Ecco chi sono davvero questi “conservatori”. E chi no
In Italia il pensiero conservatore è poco studiato e poco tradotti sono i testi stranieri che lo illustrano, anche in considerazione del fatto che pochi sono i pensatori e molto minoritarie le forze politiche che nel Dopoguerra in Italia a questa tradizione si sono esplicitamente ispirate. Ecco allora che Conservatori. Storia e attualità di un pensiero politico, di Marco Invernizzi e Oscar Sanguinetti (con contributi di Giovanni Orsina, Andrea Morigi, Francesco Pappalardo e Mauro Ronco), pubblicato da Ares poche settimane fa è costretto a dedicare una parte dei suoi sforzi a puntualizzare che cosa non è conservatorismo.
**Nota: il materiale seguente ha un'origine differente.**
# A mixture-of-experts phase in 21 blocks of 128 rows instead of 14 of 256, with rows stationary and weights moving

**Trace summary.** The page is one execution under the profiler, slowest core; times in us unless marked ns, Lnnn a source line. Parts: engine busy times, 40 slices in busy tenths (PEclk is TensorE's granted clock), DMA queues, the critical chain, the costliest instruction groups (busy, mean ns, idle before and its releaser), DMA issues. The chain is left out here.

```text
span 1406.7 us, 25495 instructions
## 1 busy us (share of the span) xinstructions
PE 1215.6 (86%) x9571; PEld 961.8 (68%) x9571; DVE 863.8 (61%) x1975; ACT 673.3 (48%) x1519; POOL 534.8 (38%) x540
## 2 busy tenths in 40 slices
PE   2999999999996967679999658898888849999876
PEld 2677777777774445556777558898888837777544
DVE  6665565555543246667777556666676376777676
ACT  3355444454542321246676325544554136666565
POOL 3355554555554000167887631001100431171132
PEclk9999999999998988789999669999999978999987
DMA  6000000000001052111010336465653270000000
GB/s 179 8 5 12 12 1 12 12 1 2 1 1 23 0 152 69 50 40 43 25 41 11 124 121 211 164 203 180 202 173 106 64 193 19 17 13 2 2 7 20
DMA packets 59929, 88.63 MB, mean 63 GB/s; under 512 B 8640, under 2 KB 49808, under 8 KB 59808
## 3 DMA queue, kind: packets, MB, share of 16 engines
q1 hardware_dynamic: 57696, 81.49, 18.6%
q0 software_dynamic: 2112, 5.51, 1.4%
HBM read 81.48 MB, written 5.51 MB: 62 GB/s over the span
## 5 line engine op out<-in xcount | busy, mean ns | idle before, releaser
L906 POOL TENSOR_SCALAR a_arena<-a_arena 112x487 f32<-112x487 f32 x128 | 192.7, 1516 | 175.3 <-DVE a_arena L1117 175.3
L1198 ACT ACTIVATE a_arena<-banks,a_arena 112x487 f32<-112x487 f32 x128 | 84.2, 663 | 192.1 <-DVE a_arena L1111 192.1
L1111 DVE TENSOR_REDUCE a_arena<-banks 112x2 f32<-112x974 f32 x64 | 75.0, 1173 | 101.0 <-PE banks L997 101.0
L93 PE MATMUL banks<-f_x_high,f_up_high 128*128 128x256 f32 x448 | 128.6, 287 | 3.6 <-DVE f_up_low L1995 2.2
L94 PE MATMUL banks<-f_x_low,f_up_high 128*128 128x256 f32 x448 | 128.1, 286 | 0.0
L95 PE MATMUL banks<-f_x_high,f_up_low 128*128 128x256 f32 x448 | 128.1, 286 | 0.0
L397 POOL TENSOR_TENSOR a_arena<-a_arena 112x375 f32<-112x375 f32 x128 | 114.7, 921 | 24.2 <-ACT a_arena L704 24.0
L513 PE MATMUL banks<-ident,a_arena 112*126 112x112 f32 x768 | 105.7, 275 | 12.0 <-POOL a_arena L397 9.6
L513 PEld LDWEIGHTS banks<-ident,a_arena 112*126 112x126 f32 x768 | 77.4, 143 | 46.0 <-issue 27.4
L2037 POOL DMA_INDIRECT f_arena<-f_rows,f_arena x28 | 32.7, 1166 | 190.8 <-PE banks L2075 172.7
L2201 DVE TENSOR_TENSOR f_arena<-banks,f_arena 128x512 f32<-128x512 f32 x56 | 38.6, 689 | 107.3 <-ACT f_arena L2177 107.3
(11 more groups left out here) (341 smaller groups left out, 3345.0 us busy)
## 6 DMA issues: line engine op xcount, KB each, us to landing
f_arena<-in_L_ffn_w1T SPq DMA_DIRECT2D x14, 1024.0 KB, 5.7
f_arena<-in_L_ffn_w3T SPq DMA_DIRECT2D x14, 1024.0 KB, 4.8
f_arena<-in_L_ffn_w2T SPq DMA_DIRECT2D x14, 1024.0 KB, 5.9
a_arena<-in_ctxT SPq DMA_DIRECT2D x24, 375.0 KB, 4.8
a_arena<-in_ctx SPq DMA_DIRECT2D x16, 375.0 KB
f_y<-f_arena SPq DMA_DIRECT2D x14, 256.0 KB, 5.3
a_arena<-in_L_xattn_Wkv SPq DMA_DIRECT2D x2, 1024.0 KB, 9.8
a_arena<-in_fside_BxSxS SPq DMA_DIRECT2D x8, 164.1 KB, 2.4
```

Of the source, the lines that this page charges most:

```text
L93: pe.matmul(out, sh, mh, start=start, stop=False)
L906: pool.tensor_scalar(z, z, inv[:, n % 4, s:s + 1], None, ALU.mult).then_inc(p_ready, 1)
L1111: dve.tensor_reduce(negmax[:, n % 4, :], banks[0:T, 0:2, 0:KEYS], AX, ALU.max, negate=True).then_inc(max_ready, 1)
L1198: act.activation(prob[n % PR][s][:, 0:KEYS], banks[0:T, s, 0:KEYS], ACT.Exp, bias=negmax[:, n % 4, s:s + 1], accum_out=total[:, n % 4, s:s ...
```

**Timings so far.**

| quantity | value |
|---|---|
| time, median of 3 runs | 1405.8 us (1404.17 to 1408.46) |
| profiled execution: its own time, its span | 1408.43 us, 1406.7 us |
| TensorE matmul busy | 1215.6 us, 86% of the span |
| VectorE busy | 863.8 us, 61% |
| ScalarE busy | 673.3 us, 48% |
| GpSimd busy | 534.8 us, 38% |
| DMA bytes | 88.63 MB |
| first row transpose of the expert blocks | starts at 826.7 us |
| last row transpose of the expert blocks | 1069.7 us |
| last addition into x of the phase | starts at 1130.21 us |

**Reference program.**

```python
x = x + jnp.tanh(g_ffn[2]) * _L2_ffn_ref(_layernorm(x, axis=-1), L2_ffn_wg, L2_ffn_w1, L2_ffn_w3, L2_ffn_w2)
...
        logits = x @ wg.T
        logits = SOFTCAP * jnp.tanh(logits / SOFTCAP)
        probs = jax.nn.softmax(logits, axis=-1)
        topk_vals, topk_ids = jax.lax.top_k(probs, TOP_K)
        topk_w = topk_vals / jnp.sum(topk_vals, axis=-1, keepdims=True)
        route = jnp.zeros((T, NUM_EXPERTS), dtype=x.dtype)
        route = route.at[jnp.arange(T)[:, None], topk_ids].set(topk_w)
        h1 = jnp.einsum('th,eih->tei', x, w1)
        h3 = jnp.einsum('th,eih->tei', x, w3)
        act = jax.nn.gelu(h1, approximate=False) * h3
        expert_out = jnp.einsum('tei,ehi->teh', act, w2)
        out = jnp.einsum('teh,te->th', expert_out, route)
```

Non sono conservatori i fascisti, né i nazionalisti, né i sovranisti, né i liberali moderati, né il Partito conservatore britannico di oggi, né lo sono stati il nazionalsocialismo, la Destra storica, l’assolutismo: con tutti costoro alcuni o anche molti conservatori hanno flirtato, ma sempre e solo per scoprire a proprie spese che per quelle strade si faceva il gioco della Rivoluzione.
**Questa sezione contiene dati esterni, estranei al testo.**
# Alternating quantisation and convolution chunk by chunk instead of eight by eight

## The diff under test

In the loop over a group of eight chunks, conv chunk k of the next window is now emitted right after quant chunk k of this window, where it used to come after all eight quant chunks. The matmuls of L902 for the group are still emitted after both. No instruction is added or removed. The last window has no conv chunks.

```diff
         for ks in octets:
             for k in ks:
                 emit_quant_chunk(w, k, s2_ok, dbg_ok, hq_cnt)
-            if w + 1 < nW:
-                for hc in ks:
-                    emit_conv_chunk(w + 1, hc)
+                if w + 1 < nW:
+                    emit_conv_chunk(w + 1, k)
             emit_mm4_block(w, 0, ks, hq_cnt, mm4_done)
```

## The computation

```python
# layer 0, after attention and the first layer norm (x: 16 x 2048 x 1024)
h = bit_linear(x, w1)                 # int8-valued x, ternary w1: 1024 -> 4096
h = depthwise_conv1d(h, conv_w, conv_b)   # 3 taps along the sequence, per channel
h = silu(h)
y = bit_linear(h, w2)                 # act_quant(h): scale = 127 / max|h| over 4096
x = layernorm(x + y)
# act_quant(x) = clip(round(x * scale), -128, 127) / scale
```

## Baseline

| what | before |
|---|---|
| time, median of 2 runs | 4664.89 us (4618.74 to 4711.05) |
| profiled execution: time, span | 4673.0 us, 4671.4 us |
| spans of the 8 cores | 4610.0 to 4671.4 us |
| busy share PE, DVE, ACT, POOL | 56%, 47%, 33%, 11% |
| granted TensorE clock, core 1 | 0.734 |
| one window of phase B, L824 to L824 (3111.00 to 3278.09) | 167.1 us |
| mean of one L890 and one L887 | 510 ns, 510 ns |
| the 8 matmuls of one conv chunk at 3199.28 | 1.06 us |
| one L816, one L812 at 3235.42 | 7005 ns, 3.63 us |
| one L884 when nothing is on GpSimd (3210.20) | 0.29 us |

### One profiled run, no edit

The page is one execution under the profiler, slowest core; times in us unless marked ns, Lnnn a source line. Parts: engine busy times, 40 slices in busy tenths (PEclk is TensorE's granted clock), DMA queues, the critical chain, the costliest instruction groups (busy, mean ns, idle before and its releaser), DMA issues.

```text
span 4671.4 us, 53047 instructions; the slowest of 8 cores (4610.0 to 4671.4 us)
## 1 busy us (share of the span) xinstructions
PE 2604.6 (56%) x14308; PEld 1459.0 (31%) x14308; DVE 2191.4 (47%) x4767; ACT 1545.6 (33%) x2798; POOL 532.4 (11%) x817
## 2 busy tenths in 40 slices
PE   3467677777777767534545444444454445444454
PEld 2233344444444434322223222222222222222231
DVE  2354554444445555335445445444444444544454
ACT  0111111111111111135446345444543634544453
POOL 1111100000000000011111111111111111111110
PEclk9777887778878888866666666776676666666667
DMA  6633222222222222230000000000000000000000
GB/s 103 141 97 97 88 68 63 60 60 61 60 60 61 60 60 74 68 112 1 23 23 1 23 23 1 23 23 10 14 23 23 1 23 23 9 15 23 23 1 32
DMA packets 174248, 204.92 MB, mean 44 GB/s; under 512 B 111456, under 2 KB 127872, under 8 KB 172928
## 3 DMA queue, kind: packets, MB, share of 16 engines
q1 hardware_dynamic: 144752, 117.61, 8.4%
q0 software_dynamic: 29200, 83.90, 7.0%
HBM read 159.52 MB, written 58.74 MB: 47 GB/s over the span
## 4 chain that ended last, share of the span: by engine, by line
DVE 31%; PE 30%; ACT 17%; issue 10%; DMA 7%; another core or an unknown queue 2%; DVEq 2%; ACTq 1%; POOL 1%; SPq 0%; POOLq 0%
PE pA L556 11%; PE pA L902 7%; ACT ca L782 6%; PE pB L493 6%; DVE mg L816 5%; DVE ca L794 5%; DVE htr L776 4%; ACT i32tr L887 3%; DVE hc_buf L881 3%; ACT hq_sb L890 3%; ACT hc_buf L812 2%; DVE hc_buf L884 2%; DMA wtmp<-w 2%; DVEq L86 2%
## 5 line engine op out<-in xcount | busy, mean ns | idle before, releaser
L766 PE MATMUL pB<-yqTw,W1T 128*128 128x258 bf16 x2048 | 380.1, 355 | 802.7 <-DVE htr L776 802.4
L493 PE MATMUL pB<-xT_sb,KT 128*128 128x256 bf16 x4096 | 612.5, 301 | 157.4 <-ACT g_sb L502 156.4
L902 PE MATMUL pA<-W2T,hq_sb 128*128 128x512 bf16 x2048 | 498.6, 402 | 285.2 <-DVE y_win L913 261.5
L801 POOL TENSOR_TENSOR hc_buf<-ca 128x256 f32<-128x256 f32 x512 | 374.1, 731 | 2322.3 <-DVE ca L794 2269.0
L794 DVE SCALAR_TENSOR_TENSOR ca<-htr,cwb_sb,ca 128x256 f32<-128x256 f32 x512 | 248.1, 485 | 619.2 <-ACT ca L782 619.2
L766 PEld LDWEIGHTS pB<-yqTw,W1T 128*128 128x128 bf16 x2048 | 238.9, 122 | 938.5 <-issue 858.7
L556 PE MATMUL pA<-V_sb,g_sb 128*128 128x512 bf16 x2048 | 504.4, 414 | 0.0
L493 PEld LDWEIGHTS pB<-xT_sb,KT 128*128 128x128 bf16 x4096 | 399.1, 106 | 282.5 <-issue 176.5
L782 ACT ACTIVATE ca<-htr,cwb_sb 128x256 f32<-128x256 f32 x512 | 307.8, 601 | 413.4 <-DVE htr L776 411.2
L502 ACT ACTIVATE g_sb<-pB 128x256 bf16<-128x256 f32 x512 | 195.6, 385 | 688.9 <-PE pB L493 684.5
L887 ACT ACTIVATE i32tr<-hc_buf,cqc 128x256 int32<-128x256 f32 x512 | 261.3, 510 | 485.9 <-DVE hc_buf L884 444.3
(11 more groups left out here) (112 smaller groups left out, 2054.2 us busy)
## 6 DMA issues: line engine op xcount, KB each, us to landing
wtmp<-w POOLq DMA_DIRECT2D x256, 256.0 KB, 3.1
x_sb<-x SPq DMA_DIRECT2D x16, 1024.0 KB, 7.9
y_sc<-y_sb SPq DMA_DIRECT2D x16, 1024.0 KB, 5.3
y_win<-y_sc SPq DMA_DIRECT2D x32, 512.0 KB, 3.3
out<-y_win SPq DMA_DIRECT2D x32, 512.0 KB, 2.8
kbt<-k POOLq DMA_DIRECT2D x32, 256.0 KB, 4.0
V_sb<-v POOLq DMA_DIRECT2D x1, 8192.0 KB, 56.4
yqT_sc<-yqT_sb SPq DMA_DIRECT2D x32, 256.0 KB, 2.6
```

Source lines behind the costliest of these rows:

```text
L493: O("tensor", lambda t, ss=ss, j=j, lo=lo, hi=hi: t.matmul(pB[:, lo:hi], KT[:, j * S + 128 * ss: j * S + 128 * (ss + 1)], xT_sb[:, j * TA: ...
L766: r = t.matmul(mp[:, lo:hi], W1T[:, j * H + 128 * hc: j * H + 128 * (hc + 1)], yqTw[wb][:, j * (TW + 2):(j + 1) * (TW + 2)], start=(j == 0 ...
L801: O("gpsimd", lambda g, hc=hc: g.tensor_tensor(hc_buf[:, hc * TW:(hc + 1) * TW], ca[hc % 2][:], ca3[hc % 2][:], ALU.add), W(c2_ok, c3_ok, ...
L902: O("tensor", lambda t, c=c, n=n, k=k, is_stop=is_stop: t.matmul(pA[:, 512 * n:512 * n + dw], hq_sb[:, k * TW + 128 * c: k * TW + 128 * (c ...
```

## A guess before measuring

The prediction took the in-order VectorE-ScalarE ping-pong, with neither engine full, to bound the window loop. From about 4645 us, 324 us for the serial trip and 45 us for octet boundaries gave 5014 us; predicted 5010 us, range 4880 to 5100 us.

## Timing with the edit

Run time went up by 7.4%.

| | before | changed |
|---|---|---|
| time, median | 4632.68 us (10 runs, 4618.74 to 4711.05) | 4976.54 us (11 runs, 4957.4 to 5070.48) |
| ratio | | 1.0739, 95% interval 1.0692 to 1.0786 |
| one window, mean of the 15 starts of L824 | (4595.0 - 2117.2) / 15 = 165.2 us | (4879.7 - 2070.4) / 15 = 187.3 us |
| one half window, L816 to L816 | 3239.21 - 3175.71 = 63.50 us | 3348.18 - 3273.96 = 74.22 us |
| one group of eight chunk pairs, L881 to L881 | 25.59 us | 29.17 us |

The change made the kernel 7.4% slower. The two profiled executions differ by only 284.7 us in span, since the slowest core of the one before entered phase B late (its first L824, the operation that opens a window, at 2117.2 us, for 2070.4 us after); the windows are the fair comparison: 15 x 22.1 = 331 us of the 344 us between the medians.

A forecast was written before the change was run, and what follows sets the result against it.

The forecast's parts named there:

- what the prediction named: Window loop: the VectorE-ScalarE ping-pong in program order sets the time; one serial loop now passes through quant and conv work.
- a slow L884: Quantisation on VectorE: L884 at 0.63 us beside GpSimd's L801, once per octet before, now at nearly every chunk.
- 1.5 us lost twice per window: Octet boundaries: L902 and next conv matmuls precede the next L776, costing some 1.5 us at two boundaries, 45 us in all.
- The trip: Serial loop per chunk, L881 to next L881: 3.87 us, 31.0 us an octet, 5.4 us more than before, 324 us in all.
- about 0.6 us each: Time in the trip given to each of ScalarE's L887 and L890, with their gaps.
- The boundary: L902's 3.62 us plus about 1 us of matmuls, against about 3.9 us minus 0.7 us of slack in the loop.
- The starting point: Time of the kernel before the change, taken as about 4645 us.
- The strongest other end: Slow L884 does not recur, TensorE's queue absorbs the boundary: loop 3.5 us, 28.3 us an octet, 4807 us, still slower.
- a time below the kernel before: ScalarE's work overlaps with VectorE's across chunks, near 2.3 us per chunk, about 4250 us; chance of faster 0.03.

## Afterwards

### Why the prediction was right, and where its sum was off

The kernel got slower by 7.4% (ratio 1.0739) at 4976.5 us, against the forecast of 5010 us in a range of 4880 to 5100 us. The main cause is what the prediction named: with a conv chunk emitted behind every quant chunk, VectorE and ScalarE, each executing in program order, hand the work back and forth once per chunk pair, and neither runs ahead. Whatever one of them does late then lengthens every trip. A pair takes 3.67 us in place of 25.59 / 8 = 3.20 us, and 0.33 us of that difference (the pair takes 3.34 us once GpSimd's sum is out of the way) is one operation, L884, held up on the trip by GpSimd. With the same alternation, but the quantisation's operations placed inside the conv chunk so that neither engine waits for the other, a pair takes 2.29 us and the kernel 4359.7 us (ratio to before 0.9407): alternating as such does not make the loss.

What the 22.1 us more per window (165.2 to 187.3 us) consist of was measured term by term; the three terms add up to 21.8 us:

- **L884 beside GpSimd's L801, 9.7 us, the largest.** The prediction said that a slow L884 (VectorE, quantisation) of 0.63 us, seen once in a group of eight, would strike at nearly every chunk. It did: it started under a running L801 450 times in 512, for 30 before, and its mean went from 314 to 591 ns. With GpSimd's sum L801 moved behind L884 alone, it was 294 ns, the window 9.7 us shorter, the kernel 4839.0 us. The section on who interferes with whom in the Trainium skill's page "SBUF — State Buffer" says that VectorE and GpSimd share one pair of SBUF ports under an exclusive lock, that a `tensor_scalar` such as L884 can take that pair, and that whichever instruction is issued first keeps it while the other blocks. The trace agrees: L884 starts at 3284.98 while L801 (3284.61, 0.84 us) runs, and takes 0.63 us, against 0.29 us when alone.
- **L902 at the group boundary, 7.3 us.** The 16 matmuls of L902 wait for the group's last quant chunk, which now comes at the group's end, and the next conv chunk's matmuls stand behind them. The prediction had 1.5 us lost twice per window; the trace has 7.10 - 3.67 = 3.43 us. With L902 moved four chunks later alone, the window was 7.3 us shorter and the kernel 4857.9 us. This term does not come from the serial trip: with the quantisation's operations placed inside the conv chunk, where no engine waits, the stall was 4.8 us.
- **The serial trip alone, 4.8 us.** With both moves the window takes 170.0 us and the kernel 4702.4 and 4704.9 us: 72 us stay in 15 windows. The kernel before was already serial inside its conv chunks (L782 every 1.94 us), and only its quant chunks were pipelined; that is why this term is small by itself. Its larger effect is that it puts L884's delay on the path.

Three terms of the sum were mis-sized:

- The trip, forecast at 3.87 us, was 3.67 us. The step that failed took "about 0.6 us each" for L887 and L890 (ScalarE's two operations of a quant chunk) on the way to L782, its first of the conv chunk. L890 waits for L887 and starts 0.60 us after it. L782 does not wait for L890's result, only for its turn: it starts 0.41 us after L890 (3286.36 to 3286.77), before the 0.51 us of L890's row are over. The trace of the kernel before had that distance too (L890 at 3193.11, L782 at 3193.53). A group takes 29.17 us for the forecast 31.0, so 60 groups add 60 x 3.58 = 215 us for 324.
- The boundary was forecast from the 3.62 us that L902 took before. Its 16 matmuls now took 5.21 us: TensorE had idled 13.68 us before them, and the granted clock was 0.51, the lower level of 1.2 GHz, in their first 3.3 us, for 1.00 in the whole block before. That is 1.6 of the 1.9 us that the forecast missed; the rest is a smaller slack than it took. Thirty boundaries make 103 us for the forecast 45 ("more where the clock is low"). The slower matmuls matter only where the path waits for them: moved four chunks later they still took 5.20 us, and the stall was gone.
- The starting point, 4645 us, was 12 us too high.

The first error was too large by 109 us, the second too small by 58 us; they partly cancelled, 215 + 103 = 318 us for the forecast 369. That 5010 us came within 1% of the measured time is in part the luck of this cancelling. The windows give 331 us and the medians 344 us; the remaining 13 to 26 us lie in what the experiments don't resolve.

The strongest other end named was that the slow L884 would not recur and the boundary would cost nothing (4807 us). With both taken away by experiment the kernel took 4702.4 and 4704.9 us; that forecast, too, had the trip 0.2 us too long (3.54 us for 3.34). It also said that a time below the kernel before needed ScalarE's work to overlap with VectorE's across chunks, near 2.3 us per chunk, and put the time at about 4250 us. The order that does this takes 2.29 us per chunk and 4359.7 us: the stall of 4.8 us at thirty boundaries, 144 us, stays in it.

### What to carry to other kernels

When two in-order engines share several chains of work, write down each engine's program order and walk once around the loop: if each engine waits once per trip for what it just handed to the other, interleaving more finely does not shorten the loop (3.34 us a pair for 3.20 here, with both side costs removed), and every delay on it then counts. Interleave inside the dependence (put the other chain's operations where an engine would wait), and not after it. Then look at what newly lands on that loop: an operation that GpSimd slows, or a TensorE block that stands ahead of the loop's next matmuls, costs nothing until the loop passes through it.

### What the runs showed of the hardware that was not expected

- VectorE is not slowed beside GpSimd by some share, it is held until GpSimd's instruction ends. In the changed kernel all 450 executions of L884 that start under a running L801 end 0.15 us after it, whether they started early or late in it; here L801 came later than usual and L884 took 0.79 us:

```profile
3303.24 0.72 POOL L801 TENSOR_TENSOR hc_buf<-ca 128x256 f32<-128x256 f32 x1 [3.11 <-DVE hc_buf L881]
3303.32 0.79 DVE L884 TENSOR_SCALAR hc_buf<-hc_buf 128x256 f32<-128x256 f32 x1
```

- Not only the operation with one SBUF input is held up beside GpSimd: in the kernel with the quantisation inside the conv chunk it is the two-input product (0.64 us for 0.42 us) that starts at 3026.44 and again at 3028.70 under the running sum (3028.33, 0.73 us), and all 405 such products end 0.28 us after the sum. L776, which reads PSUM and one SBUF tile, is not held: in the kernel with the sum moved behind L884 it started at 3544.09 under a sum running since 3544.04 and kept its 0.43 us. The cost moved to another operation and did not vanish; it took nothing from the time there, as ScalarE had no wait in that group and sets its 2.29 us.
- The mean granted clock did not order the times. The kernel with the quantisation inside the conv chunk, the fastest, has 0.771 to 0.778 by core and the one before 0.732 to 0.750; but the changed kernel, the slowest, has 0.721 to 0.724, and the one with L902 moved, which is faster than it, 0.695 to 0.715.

Perché il punto è proprio questo: conservatore è chi intende riprendere il filo del discorso politico interrotto dalla Rivoluzione del 1789. Il vero conservatore intende difendere ciò che quella rivoluzione politica e antropologica insieme non è ancora riuscita a distruggere, ma non è a favore dell’immobilità: piuttosto vuole che il progresso non sia progressista, ma fondato sul diritto naturale e sulla tradizione, sulla religiosità e il riconoscimento della trascendenza, sulle libertà personali e comunitarie (contrapposte all’astratta libertà individuale che sfocia in tirannie), sulla legittimità del sovrano e del suo esercizio di governo, che non può andare contro l’ordine della realtà stabilito da Dio.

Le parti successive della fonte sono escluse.